Уинстон сжался на лежаке. Что бы он ни говорил, следовал стремительный ответ, разрушавший доводы. И все же он знал, знал, что прав. И по всей вероятности, можно опровергнуть и утверждение о том, что вне человеческого разума нет ничего. Разве эта теория не была давным-давно разоблачена как заблуждение? Существовало даже какое-то название, он только не мог вспомнить его. О’Брайен взглянул на него сверху, и легкая усмешка заиграла на его губах.

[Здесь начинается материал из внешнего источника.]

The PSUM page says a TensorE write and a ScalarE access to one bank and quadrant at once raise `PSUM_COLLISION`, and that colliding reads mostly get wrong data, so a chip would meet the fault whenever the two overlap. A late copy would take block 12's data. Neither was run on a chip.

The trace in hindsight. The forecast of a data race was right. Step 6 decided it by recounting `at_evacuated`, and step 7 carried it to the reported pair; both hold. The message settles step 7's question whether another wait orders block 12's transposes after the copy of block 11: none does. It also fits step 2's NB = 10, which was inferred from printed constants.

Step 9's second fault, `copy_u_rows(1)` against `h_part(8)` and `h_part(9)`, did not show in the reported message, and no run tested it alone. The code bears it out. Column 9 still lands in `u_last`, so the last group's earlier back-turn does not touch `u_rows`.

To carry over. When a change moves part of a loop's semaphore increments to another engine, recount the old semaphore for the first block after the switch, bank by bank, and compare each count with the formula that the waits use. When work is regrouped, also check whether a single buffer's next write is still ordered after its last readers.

— Я уже говорил тебе, Уинстон, — начал он, — метафизика — не самая сильная твоя сторона. Слово, которое ты пытаешься вспомнить, — солипсизм. Хотя ты ошибаешься. Это вовсе не солипсизм. Скорее — коллективный солипсизм, если угодно. А это вещи разные, даже прямо противоположные. Впрочем, мы отклонились от темы, — добавил он уже другим тоном. — Так вот, подлинная власть, власть, за которую нам приходится бороться и день и ночь, это не власть над материальным миром, это власть над людьми. — Он помолчал и закончил опять тоном учителя, который спрашивает подающего надежды ученика: — Итак, как человек может утвердить свою власть над другим человеком?
Уинстон задумался.
— Заставив его страдать, — сказал он.
— Совершенно верно. Заставив страдать. Послушания мало. Если человек не страдает, можно ли быть уверенным, что он подчиняется твоей, а не собственной воле? Властвовать — значит мучить и унижать. Власть заключается в том, чтобы, разбив на куски разум человека, собрать его снова, но придав ему ту форму, какая нужна тебе. Теперь ты понимаешь, что за мир мы созидаем? Это точная противоположность глупых гедонистических утопий, созданных воображением старых реформаторов. Мы создаем мир страха, предательства и мучений, мир попирающих друг друга, мир, который, развиваясь, становится не менее, а более безжалостным. Развитие нашего мира будет развитием страданий. Прежние цивилизации утверждали, что они основаны на любви и справедливости. Наша — основана на ненависти. В нашем мире не будет других чувств, кроме страха, бешенства, торжествующего ликования, самоунижения. Все остальное мы уничтожим — все! Мы уже покончили с привычкой мыслить, которая досталась нам с дореволюционных времен. Мы разорвали узы, связывавшие родителей и детей, друзей и влюбленных. Никто больше не верит жене, ребенку или другу. А в будущем не будет ни жен, ни друзей. Детей будут отбирать у матерей сразу после рождения, как забирают яйца у курицы. Мы вырвем с корнем половой инстинкт. Рождение станет пустой ежегодной формальностью, вроде возобновления продовольственных карточек. Мы уничтожим оргазм. Наши неврологи работают над этим. Не будет иной верности, преданности, кроме верности и преданности Партии. И не будет другой любви, кроме любви к Большому Брату. Не будет смеха, только ликующий смех над побежденным противником. Не будет литературы, искусства, науки. Когда мы станем всемогущи, наука не понадобится. Не будет различия между красотой и уродством. Не будет любознательности, не будет радости жизни. Все разнообразные наслаждения будут истреблены. Но всегда — помни это, Уинстон, — всегда будет опьянение властью, и оно будет расти и становиться все более и более изощренным. Всегда будет дрожь победы и наслаждение от брошенного под ноги, поверженного и беспомощного врага. Если ты хочешь представить себе образ будущего, представь сапог, наступающий на лицо человека — наступающий навсегда.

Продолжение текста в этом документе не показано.